5.6 Information Waiver. The Company acknowledges that the Investors and their Affiliates, members, equity holders, director representatives, partners, employees, agents and other related persons are engaged in the business of investing in private and public companies in a wide range of industries, including the industry segment in which the Company operates (the “Company Industry Segment”). Accordingly, the Company and the Investors acknowledge and agree that a Covered Person (as such term is defined in the Restated Certificate) shall:
(a) have no duty to the Company to refrain from participating as a director, investor or otherwise with respect to any company or other person or entity that is engaged in the Company Industry Segment or is otherwise competitive with the Company as long as such Covered Person does not disclose or otherwise make use of any proprietary or confidential information of the Company in connection with such participation, and
(b) solely in connection with making investment decisions and subject to the limitations set forth herein, have no duty to the Company to refrain from using any information, including, but not limited to, market trend and market data, which comes into such Covered Person’s possession, whether as a director, investor or otherwise (the “Information Waiver”), provided that the Information Waiver shall not apply, and therefore such Covered Person shall be subject to such obligations and duties as would otherwise apply to such Covered Person under applicable law, if the information at issue (i) constitutes material non-public information concerning the Company, (ii) constitutes confidential information (unless covered by an enforceable confidentiality agreement, in a form reasonably acceptable to the Company), (iii) constitutes highly sensitive competitive information, or (iv) is covered by a contractual obligation of confidentiality to which the Company is subject.

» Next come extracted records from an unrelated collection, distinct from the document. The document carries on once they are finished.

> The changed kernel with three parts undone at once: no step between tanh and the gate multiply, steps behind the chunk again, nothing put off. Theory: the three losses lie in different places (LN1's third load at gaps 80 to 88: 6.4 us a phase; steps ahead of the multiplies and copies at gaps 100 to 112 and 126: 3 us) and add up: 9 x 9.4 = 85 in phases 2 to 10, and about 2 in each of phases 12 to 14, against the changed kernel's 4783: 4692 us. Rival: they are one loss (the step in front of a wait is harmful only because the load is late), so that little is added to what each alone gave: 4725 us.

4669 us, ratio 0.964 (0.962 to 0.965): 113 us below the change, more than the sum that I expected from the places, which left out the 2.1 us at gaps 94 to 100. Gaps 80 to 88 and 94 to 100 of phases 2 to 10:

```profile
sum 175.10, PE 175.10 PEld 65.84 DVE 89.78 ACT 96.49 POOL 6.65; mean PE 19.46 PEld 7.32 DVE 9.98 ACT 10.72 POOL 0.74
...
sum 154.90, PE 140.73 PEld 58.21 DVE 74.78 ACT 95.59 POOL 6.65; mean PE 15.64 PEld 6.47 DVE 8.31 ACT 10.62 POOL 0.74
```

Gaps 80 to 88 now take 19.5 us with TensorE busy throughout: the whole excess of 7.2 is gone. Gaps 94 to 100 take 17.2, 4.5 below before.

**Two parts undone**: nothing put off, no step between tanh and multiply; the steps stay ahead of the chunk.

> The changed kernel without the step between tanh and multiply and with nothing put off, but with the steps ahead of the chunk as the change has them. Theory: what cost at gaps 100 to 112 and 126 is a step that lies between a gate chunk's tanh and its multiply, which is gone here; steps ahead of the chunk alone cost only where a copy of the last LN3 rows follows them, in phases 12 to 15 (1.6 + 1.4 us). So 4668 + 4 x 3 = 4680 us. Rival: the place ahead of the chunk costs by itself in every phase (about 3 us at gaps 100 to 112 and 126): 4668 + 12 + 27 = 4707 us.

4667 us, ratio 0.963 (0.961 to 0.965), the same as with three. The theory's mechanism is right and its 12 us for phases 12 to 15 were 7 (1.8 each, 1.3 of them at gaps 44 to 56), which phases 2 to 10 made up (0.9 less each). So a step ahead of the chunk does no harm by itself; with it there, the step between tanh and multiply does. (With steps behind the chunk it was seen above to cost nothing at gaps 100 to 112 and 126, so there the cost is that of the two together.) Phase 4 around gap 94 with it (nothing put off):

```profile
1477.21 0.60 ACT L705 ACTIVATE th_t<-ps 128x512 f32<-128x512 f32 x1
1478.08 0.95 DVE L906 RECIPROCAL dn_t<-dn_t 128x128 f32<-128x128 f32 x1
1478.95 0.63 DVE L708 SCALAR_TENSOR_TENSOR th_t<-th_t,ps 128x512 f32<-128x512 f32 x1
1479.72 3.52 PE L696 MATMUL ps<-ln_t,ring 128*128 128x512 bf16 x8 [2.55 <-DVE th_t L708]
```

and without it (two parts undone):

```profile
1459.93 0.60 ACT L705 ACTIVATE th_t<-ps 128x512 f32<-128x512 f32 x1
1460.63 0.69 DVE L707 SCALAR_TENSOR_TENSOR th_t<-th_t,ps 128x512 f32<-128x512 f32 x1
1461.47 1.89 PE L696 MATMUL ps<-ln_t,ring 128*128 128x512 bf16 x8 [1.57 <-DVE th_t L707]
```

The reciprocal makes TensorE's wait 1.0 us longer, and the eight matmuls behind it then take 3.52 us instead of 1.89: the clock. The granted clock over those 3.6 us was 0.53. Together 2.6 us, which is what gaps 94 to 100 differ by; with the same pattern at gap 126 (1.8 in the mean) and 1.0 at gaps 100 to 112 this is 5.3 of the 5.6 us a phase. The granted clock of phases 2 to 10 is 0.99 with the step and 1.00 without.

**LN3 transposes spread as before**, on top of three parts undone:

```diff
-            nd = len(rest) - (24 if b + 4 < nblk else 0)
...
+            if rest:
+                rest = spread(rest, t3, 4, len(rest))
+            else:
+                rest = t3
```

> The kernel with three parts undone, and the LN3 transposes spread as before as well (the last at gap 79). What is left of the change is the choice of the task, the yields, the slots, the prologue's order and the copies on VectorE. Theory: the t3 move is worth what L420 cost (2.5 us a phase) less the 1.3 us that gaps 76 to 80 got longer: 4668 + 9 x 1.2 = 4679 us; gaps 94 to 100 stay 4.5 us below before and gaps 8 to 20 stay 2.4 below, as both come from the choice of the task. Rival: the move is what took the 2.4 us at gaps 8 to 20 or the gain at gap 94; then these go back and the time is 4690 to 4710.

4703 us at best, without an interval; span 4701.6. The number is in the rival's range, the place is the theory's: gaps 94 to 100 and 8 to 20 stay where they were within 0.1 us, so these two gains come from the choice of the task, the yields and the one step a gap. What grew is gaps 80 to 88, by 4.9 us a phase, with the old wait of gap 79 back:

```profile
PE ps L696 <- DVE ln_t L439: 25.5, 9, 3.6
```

Notwithstanding anything in this Subsection 5.6 to the contrary, nothing herein shall be construed as a waiver of any Covered Person’s fiduciary duty, duty of loyalty, or obligation of confidentiality with respect to the “disclosure” of confidential information of the Company.
5.7 FCPA. The Company shall not, and shall not permit any of its subsidiaries or Affiliates or any of its or their respective directors, officers, managers, employees, independent contractors, representatives or agents to, promise, authorize or make any payment to, or otherwise contribute any item of value to, directly or indirectly, any third party, including any “foreign official,” in each case, in violation of the U.S. Foreign Corrupt Practices Act of 1977, as amended, and the rules and regulations promulgated thereunder (the “FCPA”), the U.K. Bribery Act, or any other applicable anti-bribery or anti-corruption law. Further, the Company shall, and shall cause each of its subsidiaries and Affiliates to, (a) cease all of its or their respective activities, as well as remediate any actions taken by the Company, its subsidiaries or Affiliates, or any of their respective directors, officers, managers, employees, independent contractors, representatives or agents in violation of the FCPA, the U.K. Bribery Act, or any other applicable anti-bribery or anti-corruption law, and (b) maintain systems of internal controls (including, but not limited to, accounting systems, purchasing systems and billing systems) to ensure compliance with the FCPA, the U.K. Bribery Act, or any other applicable anti-bribery or anti-corruption law.
5.8 Prohibited Banking Relationships. The Company shall not enter into any banking or nonbanking transaction with Green Dot Corporation or any of its subsidiaries (including, without limitation, Next Estate Communications and Bonneville Bancorp) without the prior written consent of the Business Partner, which consent may be withheld or conditioned in the Business Partner’s sole discretion.
5.9 Indemnification Matters. The Company hereby acknowledges that the Preferred Directors may have certain rights to indemnification, advancement of expenses and/or insurance provided by one or more of the Investors and certain of their Affiliates, and as set forth in an Indemnification Agreement between the Company and the Preferred Directors, and the Company agrees that it (i) is the indemnitor of first resort (i.e., its obligations to the Preferred Directors under such Indemnification Agreement are primary, and any duplicative, overlapping or corresponding obligations of the Investors are secondary), (ii) shall be required to make all advances and other payments under the Indemnification Agreement, and shall be fully liable therefor, without regard to any rights the Preferred Directors may have against the Investors, and (iii) irrevocably waives, relinquishes and releases the Investors from any and all claims against the Investors for contribution, subrogation or any other recovery of any kind in respect thereof.